21 de março de 2018

COMPLACÊNCIA NAS OPERAÇÕES DE VOO



Maio de 2014. Um jato executivo Gulfstream G-IV ingressa na pista para decolagem do aeroporto de Bedford, EUA. Durante a corrida, ao atingir 125 kt (230 km/h), o piloto tenta puxar o manche para decolar mas os controles de voo não se movem. Já em alta velocidade, o comandante decide iniciar a frenagem, só que agora não há mais espaço suficiente. O avião ultrapassa o final da pista, colide com obstáculos no prolongamento, pega fogo e fica totalmente destruído. A bordo, os dois pilotos, a comissária de voo e mais quatro passageiros sofrem lesões fatais.





O NTSB, órgão americano de investigação de acidentes, conclui que a aeronave havia iniciado a corrida de decolagem com a trava dos comandos de voo acionada. Conhecida como Gust Lock, o dispositivo é usado para bloquear os comandos quando o avião está no solo e evitar que as superfícies de controle sejam danificadas devido à ação de ventos fortes.

A primeira vista, parece que os tripulantes esqueceram um dos procedimentos previstos antes da decolagem, a liberação das travas de comandos de voo. Mas uma pesquisa mais profunda indicou outros fatores presentes. Até o momento da decolagem, o gravador de voz de cabine (CVR) não registrou a leitura de nenhum dos cinco checklists previstos (Before Starting Engines, Starting Engines, After Starting Engines, Before Takeoff e Lineup checklists). Dentre estes cinco checklists, dois deles previam ações de liberação da travas dos comandos e a verificação de que os comandos estavam livres antes da decolagem.
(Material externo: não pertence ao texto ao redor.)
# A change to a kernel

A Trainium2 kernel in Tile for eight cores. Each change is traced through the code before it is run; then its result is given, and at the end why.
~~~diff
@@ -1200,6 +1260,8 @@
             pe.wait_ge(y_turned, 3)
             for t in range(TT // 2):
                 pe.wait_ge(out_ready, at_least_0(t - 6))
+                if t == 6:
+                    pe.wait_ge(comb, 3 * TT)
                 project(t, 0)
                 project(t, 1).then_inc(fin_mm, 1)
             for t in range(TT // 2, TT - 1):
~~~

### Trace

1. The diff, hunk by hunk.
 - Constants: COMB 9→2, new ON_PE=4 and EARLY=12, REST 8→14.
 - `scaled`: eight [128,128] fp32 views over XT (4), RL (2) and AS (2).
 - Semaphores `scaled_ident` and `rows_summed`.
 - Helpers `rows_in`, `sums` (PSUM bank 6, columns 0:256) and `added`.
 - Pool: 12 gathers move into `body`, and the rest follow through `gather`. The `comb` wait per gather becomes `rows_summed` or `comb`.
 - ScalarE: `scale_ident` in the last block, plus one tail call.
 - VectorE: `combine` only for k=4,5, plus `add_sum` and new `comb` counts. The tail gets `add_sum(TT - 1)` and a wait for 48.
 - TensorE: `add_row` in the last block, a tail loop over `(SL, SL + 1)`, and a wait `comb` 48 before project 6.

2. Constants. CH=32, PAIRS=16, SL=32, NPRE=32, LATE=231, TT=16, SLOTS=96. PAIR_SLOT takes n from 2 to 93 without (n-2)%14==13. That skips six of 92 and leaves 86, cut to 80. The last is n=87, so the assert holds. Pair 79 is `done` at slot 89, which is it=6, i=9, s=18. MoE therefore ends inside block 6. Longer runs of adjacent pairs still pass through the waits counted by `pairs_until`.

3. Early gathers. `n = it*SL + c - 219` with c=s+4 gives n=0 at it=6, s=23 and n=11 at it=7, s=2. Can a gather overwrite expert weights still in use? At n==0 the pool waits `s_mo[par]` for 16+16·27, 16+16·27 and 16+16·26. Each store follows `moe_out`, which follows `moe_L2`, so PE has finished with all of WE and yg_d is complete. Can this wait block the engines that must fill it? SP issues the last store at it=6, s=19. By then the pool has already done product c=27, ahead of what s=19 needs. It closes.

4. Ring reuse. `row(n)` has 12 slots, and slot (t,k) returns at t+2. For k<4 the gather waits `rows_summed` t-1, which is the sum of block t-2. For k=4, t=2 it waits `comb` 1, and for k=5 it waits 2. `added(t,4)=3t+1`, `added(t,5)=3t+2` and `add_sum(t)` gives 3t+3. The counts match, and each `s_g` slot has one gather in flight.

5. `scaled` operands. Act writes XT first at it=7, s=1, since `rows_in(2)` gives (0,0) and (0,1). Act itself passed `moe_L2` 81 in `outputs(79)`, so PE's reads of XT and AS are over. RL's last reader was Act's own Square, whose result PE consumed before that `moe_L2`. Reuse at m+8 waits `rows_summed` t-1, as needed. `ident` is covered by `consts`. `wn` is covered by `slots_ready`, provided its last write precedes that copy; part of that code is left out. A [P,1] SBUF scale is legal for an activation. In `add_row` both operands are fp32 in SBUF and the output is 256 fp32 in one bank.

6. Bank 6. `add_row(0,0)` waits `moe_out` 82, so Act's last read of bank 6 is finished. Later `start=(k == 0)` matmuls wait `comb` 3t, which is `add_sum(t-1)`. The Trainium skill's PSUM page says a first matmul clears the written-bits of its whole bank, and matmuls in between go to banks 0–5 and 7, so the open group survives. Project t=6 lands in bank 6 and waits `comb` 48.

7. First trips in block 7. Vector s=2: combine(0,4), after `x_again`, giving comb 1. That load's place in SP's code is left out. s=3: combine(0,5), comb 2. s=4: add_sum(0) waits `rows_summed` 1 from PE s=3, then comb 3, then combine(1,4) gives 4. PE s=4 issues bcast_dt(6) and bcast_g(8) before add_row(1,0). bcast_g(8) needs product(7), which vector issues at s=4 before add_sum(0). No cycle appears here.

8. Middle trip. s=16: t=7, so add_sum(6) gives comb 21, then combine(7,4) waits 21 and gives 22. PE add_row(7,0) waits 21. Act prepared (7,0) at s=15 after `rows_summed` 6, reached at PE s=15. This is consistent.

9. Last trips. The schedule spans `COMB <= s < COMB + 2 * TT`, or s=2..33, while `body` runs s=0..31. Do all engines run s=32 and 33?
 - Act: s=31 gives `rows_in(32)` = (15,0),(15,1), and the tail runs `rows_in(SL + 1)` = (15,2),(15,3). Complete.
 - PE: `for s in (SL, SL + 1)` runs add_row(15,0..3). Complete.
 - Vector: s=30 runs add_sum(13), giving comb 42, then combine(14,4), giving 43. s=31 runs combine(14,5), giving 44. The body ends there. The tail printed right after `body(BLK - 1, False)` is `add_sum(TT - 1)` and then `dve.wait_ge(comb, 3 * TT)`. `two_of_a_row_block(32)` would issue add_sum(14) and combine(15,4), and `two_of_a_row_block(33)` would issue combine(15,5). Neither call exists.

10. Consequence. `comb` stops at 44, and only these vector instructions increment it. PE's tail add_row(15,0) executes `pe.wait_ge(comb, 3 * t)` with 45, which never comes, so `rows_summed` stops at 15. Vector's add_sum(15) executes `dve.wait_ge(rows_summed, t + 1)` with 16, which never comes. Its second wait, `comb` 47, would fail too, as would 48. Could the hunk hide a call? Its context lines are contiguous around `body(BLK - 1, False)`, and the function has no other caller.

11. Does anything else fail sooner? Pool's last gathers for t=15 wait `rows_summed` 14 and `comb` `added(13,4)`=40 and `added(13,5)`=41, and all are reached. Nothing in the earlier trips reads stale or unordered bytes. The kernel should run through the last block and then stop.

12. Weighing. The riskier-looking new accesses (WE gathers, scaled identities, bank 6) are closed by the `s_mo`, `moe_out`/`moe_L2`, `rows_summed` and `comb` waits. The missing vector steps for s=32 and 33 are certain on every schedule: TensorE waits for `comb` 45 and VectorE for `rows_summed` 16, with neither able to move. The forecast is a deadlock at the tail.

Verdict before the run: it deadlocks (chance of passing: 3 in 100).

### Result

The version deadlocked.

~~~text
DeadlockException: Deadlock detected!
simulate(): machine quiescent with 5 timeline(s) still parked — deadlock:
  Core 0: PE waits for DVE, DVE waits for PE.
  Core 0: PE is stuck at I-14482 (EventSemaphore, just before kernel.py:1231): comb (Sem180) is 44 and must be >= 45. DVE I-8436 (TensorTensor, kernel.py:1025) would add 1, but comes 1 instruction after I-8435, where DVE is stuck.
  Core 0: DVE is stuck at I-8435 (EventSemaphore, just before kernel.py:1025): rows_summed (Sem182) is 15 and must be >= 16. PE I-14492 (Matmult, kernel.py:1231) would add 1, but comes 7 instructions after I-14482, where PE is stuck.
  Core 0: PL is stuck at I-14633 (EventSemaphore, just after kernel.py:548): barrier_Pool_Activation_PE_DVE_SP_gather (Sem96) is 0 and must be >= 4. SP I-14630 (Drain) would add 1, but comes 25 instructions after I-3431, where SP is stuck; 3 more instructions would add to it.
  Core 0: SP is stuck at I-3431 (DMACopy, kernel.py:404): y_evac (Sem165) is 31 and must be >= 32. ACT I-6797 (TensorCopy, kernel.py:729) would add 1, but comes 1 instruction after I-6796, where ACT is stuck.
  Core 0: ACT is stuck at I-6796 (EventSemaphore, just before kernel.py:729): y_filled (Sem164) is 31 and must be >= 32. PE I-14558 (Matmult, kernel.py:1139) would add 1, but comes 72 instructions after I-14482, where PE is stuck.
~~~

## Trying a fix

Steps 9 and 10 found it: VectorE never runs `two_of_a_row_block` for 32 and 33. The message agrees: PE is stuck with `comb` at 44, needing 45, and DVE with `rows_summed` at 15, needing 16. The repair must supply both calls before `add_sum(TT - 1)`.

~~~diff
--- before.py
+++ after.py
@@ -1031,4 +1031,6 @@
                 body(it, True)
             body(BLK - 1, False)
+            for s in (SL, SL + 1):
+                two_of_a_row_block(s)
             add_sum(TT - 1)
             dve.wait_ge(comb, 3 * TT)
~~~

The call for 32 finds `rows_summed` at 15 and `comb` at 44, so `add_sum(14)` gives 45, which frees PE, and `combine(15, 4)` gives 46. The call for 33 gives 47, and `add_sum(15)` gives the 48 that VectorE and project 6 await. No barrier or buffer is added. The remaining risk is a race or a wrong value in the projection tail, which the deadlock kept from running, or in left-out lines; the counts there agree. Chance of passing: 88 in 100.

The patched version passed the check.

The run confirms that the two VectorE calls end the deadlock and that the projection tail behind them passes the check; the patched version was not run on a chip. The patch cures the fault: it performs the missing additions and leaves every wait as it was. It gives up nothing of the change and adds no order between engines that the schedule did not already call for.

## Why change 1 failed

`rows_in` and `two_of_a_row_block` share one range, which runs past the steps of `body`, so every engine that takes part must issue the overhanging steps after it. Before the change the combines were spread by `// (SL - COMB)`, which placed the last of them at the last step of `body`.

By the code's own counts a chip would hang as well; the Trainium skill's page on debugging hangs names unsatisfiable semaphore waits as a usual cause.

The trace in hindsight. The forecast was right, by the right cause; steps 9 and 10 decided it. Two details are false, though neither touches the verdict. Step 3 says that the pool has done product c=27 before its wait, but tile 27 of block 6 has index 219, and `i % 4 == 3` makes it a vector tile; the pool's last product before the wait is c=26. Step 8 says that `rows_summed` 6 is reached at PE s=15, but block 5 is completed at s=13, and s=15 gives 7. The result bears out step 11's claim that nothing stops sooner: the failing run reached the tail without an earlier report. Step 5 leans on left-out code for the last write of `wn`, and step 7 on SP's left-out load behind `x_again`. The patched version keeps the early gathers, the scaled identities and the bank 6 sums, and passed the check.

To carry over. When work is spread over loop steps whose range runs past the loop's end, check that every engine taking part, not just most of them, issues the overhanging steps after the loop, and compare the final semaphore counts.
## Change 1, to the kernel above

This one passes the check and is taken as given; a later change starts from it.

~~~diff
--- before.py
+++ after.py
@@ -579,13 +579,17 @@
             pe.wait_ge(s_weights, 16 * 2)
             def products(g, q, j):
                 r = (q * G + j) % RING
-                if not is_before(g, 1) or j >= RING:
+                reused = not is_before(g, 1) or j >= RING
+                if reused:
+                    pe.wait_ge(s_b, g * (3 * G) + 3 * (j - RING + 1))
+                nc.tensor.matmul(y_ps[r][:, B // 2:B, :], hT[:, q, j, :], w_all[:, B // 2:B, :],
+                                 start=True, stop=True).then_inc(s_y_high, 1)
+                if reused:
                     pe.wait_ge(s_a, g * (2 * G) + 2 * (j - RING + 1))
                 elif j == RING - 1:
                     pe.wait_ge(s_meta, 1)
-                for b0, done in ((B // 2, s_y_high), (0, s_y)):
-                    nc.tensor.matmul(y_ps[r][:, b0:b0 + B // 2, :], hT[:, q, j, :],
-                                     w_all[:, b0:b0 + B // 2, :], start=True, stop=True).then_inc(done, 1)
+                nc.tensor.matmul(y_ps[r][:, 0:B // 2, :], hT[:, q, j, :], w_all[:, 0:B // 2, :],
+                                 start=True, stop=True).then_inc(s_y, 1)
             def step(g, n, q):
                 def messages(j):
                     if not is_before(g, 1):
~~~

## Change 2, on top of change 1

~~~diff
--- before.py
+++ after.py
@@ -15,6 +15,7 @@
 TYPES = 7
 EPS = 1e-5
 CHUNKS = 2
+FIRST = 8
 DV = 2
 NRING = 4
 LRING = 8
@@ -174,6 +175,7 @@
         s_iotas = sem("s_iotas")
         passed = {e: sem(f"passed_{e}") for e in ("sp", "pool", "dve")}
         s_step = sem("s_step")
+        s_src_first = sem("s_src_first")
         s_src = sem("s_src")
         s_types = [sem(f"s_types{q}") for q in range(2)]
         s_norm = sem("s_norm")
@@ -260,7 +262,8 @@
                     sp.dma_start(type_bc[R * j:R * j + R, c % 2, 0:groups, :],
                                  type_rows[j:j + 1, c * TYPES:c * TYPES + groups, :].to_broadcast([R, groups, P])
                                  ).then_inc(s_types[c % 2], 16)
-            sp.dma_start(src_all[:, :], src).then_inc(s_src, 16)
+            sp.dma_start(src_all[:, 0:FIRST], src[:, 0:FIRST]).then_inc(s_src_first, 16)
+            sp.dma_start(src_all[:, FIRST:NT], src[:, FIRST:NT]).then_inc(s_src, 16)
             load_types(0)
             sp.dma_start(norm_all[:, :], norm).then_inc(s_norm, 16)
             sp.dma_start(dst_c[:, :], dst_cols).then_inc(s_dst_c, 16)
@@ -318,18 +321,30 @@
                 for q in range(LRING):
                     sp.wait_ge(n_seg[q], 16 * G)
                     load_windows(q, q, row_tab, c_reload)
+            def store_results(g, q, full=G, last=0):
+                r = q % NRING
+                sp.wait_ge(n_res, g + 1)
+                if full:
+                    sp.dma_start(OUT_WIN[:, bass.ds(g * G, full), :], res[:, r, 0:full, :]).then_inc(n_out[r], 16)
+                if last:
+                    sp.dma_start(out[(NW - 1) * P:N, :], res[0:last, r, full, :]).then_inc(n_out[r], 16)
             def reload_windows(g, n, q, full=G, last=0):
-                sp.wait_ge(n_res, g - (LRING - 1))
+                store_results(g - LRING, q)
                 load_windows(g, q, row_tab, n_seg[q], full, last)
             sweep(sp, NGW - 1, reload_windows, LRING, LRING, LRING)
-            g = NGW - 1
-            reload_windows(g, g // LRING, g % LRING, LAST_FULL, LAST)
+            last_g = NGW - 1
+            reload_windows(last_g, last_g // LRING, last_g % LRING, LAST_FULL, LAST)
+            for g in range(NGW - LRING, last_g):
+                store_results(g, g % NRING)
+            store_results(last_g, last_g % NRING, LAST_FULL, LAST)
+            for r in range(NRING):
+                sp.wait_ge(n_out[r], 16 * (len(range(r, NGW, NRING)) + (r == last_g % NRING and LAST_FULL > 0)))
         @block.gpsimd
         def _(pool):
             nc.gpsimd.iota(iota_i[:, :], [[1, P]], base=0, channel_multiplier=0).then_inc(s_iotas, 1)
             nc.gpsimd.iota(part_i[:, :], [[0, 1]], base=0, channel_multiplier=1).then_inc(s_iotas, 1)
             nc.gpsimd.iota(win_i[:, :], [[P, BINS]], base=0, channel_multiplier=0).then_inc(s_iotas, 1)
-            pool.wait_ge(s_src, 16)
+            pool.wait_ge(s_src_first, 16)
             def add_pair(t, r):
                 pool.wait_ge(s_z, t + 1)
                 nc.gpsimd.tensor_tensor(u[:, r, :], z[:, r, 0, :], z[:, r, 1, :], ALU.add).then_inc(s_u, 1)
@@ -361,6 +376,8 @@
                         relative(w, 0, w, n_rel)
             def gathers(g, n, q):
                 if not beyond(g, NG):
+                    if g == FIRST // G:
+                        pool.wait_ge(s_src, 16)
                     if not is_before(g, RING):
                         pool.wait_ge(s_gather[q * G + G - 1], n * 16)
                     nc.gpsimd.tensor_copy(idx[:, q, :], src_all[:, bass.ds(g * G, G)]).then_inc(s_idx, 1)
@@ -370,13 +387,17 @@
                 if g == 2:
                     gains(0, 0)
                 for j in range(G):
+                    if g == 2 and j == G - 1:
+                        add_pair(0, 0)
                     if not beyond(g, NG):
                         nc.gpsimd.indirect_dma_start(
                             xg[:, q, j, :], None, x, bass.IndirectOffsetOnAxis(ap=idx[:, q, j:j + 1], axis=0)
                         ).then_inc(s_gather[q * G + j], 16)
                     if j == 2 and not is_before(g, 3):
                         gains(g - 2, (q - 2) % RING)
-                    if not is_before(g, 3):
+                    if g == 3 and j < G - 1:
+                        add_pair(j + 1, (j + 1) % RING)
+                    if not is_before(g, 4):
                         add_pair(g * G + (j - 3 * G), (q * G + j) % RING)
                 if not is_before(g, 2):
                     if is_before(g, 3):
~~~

O esquecimento de uma ação é algo que pode acontecer quando se executa uma tarefa de memória e, por isso mesmo, as boas práticas aconselham e os regulamentos de aviação determinam o uso de uma lista de verificações como auxílio durante as operações da aeronave. Para maior eficiência, os itens de checklist devem ser comunicados verbalmente em voz alta por um dos tripulantes e respondido pelo outro. Embora seja possível que um dos tripulantes possa ter realizado os procedimentos de forma silenciosa, tudo indica que os checklists não foram executados na preparação para esse voo. Adicionalmente, a entrevista com outro piloto que havia voado com o comandante da aeronave acidentada revelou que ele fazia os procedimentos de memória e não pedia o uso do checklist.

Porém, revelador mesmo foi o fato constatado na leitura do gravador de voo, o Quick Access Recorder (QAR). Análise das 175 decolagens gravadas no período dos últimos nove meses, incluindo a do dia do acidente, indicou que aqueles dois pilotos deixaram de executar um cheque completo dos comandos de voo em 98% das decolagens.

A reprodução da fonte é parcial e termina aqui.